"And now, my friends, it is time to begin our service. Will you take your places?" and turning to me he said, "Young man, I think ye'd better come and sit near the pulpit, where I can see that ye behave yersel'!"

In silence, and with a demure sobriety as though they were crossing the threshold of a holy place, they stepped across the dip in the amphitheatre and seated themselves upon the stones laid ready for them. I walked behind the minister towards his pulpit. A couple of paces from it he stopped and raised his right hand high above his head. On the top of the hill that faced us I saw one of the sentinels spring erect and hold his hand aloft, and turning, we saw that the sentinel on the other hill top had made a like signal. It was a sign that all was well, and that the service might safely begin.

The minister mounted his pulpit and I sat down a little below it. In a voice which rang melodiously through the silence he said: "Let us worship God by singing to His praise the 121st psalm." He read the psalm from beginning to end and then the congregation, still sitting, took up the refrain and sang slowly the confident words. It was a psalm which to these hill-folk must have been charged with many memories.

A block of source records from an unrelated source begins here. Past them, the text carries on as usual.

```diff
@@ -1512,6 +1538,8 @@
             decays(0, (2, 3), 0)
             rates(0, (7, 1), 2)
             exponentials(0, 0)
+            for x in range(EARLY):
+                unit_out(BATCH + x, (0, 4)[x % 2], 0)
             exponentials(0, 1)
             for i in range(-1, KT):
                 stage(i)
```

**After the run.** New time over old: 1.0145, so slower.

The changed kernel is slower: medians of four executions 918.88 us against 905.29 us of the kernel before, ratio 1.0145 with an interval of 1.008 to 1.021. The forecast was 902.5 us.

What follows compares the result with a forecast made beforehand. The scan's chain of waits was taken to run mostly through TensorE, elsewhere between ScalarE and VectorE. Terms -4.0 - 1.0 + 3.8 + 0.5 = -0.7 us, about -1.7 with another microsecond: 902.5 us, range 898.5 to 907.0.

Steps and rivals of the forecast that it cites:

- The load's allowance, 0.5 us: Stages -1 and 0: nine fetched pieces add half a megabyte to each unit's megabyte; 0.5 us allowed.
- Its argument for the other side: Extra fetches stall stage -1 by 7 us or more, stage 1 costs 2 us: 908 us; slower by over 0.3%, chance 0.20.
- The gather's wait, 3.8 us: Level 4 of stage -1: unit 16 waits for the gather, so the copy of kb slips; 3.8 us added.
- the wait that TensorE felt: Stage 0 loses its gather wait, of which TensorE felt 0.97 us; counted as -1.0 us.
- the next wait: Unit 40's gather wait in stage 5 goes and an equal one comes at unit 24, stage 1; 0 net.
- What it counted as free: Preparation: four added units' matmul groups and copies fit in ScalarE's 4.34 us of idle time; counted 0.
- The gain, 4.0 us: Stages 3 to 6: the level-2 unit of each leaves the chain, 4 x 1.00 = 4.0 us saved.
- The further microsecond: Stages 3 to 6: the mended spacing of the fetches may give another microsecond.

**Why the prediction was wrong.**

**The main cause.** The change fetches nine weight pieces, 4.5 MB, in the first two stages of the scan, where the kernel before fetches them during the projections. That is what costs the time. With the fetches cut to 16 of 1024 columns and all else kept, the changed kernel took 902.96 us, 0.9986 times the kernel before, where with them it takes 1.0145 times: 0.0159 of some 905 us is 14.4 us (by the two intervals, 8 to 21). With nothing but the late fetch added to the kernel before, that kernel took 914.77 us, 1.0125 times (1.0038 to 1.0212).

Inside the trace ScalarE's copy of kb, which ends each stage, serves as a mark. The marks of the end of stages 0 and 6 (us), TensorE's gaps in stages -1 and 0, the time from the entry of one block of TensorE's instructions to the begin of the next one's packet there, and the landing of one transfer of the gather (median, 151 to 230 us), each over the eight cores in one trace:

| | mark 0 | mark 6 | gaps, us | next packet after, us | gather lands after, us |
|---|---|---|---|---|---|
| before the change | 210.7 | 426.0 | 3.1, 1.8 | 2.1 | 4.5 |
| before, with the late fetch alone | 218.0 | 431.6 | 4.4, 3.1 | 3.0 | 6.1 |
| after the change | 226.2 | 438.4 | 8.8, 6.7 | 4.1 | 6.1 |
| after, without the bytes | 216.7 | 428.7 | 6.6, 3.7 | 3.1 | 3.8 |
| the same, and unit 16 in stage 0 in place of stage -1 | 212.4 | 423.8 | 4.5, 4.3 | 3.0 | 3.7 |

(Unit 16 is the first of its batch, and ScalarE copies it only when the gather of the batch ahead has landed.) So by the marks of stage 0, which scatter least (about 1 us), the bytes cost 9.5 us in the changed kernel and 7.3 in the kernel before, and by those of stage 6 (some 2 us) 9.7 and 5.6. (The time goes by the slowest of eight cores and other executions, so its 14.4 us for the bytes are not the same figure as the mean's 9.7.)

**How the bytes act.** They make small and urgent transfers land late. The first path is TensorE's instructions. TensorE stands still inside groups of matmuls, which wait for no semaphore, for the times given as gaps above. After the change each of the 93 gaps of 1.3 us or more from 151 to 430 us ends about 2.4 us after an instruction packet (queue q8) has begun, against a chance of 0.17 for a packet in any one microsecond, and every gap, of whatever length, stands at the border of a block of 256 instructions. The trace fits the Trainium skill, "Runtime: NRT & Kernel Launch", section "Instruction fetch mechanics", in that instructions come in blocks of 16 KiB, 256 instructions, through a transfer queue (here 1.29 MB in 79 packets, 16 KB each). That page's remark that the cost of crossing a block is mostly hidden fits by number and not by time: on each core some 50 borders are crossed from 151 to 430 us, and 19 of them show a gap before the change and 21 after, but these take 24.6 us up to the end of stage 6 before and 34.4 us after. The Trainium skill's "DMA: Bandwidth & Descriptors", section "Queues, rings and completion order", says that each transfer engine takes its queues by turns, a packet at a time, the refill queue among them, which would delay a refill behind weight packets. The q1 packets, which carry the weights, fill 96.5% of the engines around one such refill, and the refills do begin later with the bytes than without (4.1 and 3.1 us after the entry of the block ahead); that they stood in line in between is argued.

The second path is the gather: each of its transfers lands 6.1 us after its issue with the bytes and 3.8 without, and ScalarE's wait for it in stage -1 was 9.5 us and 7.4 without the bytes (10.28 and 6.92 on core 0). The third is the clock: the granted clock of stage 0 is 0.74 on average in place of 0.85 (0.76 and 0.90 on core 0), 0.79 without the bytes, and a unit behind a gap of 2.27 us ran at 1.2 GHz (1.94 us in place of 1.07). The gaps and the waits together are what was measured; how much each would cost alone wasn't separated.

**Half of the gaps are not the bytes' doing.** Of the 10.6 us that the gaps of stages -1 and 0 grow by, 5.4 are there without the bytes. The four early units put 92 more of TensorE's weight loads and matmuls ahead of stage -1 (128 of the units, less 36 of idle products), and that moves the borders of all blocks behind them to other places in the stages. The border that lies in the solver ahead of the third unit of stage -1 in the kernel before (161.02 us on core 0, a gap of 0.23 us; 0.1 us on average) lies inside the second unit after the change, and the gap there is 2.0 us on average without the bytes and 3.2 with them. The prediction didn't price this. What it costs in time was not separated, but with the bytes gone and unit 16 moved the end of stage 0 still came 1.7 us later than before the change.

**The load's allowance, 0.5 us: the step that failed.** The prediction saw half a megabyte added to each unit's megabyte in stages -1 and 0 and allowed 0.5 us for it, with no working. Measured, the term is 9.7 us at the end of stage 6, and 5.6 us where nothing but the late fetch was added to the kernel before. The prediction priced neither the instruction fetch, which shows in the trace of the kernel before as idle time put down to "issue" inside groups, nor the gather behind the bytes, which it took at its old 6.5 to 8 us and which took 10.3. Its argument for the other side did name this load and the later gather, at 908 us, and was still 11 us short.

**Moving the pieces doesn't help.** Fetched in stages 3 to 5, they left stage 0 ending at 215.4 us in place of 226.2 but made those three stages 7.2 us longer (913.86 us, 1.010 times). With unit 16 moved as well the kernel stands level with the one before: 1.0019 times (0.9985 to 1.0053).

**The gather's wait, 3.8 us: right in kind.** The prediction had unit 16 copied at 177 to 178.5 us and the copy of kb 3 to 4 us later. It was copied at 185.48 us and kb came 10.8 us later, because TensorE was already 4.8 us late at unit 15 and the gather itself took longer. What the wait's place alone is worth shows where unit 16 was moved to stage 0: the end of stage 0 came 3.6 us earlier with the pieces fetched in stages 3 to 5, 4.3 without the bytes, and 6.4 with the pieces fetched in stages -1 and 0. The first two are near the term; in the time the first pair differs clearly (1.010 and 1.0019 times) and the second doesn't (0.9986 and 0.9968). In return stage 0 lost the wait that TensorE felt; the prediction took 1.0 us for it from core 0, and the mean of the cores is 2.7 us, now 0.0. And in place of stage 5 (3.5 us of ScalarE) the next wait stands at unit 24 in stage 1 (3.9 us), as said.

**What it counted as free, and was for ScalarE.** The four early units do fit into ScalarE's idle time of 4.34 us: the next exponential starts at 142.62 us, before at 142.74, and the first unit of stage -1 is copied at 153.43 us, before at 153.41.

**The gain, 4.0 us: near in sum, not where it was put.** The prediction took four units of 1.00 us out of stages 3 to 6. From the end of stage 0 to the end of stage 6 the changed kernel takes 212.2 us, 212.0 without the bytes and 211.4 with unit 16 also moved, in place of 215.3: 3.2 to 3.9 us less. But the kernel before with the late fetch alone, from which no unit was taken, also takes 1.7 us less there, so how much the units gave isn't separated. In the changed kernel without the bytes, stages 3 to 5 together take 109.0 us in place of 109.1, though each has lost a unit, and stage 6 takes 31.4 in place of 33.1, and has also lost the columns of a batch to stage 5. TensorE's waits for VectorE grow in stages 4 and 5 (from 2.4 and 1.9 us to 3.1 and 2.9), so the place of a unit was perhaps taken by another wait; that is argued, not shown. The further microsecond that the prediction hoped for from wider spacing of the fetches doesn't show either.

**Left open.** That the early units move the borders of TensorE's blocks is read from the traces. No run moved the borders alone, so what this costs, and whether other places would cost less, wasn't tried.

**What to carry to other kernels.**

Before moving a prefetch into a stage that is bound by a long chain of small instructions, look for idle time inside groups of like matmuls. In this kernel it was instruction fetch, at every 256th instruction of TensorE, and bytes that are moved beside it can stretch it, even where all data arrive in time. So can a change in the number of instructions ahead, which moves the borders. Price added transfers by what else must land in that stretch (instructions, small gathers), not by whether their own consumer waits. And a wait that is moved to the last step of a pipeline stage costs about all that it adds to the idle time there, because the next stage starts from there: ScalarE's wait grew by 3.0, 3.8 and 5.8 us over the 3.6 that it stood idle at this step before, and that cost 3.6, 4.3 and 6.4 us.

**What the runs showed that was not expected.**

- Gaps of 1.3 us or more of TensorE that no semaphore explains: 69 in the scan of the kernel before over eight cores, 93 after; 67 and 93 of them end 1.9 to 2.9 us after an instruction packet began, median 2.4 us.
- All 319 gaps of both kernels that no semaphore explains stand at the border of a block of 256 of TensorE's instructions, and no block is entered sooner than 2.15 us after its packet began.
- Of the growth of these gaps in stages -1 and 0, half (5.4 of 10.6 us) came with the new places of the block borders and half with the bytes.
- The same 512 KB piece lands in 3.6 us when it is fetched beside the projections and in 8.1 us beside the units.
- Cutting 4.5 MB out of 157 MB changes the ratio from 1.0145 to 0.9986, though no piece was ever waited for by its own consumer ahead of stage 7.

There was more of earnestness than of melody in the singing, but suddenly I was aware of one voice that sounded clear and bell-like among the jumble of raucous notes. My ears guided my eyes and I was able to pick the singer out.

CHAPTER XI

FLOWER O' THE HEATHER

She was a girl of some twenty years who sat on the slope opposite to me. Her features were regular and fine and in strange contrast to the rugged countenances that surrounded her. From underneath the kerchief that snooded her hair a wanton lock of gold strayed over the whiteness of her high forehead. I caught a glimpse of two pink ears set like wild roses among the locks that clustered round them. She sat demurely, unaware of my rapt scrutiny. Her lips were red as ripe cherries, and as she sang I saw behind them the glint of white and regular teeth. Her eyes I could not catch; they were lifted to the distant sky over the hill-tops; her soul was in her singing. One hand rested in her lap, the other hung down by her side, and almost touched the grass beside her rough seat. The open book upon her knees was open for form's sake only. She was singing from her heart and she knew the words without appeal to the printed page. I took my eyes from her with difficulty and let them wander over the little congregation of which she was a part, but I found no face there which could hold them, and quickly they turned again to look upon this winsome maid.

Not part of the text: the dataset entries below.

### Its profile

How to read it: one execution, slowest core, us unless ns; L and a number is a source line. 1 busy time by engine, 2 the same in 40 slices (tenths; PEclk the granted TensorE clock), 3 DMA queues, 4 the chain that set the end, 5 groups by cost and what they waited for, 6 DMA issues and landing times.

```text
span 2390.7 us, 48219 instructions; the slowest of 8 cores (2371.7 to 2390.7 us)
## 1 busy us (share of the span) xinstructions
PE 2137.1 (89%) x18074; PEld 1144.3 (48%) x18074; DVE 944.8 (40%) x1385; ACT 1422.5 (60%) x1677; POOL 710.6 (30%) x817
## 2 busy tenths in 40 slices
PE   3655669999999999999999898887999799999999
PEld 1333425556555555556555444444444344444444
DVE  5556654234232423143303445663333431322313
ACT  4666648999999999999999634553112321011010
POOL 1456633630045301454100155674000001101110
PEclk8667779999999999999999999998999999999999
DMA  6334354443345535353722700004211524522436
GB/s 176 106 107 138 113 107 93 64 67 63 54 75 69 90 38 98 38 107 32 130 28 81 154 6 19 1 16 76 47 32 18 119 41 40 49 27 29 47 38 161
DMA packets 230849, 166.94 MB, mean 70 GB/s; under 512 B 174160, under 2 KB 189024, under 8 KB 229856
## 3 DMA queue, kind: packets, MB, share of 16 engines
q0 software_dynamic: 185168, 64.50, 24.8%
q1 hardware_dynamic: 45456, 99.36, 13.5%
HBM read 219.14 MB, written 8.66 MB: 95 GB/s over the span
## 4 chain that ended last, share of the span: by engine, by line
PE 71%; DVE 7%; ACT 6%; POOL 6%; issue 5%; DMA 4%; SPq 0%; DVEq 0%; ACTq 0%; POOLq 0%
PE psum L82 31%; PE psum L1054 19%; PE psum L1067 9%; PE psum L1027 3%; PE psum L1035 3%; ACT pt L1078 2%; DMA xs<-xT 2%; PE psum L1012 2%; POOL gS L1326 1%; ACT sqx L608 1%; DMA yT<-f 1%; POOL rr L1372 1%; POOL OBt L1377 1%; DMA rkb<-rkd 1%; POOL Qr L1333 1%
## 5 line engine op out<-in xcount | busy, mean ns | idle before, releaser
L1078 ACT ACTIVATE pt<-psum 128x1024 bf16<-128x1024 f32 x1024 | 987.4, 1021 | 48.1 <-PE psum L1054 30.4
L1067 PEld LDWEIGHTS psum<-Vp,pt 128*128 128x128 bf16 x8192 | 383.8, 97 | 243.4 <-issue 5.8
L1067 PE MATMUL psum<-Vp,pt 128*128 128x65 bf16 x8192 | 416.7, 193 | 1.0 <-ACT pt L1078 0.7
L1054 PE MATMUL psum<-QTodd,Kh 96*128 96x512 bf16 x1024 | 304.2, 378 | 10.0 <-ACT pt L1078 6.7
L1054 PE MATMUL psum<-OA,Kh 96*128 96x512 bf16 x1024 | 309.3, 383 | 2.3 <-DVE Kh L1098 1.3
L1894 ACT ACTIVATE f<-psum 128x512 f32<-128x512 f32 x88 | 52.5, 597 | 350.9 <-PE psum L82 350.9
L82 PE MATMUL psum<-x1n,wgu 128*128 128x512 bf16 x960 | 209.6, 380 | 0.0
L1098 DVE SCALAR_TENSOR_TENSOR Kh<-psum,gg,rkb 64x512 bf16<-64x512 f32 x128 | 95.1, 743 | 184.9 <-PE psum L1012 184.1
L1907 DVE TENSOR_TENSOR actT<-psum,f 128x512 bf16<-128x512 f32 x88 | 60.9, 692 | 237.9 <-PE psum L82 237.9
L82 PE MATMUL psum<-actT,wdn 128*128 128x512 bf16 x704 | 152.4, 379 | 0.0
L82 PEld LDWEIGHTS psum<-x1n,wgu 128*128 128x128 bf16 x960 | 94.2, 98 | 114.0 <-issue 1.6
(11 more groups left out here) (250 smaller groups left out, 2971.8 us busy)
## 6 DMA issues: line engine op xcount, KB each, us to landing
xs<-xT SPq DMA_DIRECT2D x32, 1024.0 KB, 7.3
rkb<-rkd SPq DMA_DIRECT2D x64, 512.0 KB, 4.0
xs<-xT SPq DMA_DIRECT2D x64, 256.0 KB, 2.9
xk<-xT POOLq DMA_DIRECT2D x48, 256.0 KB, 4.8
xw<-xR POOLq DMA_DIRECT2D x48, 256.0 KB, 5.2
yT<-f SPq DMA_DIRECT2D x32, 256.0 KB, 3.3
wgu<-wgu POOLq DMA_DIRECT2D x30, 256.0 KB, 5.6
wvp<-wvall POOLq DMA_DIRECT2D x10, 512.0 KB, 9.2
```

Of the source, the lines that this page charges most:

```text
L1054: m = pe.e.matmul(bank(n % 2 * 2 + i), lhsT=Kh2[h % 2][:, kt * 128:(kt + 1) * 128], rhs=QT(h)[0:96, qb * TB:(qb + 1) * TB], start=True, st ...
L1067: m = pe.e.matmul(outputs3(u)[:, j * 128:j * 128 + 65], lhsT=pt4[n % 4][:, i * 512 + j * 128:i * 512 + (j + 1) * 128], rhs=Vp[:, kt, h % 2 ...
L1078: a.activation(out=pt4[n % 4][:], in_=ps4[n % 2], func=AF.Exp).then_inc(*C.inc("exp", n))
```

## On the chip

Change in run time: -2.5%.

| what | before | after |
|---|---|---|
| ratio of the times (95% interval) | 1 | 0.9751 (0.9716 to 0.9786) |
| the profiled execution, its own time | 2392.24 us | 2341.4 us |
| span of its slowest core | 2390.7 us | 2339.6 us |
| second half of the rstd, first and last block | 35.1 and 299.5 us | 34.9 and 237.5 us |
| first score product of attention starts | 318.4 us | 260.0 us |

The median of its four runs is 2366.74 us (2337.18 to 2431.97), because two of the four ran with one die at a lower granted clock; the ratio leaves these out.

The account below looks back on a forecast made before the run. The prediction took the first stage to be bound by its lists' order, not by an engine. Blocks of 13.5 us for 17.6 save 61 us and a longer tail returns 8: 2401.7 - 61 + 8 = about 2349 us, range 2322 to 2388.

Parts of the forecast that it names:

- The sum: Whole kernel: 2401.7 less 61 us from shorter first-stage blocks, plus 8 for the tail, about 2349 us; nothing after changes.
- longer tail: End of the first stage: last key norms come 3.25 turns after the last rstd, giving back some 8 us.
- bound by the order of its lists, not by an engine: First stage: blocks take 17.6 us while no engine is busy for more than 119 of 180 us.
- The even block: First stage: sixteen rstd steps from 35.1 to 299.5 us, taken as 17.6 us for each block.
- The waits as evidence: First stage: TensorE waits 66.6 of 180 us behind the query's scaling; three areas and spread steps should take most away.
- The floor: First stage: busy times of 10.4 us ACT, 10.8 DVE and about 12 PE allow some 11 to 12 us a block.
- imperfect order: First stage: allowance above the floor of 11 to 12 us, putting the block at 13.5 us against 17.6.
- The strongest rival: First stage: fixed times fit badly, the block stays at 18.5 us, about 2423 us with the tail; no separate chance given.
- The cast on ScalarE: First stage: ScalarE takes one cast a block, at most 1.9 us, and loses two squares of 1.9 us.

She had lowered her eyes now, and as I glanced across at her I met their level gaze. There was a glint of light in them such as I have seen upon a moorland tarn when the sunbeams frolic there, and as I looked at her I was aware that something within me was beating against my ribs like a wild caged bird.

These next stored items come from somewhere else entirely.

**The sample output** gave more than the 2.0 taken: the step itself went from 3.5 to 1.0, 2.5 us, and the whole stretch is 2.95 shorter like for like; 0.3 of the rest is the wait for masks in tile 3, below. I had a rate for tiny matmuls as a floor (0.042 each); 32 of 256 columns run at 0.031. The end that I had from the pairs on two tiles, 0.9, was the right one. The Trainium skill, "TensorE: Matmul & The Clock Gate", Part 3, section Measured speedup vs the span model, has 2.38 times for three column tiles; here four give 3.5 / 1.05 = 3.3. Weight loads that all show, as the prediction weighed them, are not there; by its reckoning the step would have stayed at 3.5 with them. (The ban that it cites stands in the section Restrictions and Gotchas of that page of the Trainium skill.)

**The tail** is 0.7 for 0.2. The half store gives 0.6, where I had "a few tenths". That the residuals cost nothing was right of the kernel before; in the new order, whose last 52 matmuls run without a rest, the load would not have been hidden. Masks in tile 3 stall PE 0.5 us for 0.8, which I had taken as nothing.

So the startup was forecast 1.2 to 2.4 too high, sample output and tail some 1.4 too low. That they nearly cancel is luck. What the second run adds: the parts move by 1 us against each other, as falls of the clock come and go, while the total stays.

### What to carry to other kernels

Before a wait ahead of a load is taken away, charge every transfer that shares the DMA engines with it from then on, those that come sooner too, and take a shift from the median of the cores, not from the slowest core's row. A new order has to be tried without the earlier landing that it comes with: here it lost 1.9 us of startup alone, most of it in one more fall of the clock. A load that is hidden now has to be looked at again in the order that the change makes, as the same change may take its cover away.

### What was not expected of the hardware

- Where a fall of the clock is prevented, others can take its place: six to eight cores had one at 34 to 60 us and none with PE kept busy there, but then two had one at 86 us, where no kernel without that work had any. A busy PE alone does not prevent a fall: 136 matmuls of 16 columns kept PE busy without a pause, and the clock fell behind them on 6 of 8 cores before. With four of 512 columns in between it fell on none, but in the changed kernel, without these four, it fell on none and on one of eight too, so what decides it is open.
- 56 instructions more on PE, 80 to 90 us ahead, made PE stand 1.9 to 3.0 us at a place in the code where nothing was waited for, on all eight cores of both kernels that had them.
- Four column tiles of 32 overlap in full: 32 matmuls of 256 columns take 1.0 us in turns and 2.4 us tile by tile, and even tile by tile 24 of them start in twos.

When the psalm was ended the minister behind me said solemnly, "Let us pray," and over against me I saw the heads of the congregation bend reverently. Some sat with clasped hands, others buried their faces in the hollow of their palms. My devotions were divided, and before the preacher had completed his sentences of invocation I found myself peeping through my separated fingers at the girl. Her eyes were closed, her dainty hands were clasped delicately. I had never, till that moment, known that the human hand may become as subtle an instrument for expressing the feelings as the human eye. In her clasped hands I saw the rapture of a splendid faith: I saw devotion that would not shrink from death; I saw love and sacrifice.

The preacher prayed on, embracing in his petitions the furthest corners of the universe. His words fell on my ears, but I did not hear them, for at that moment my whole world centred in this alluring daughter of the Covenant.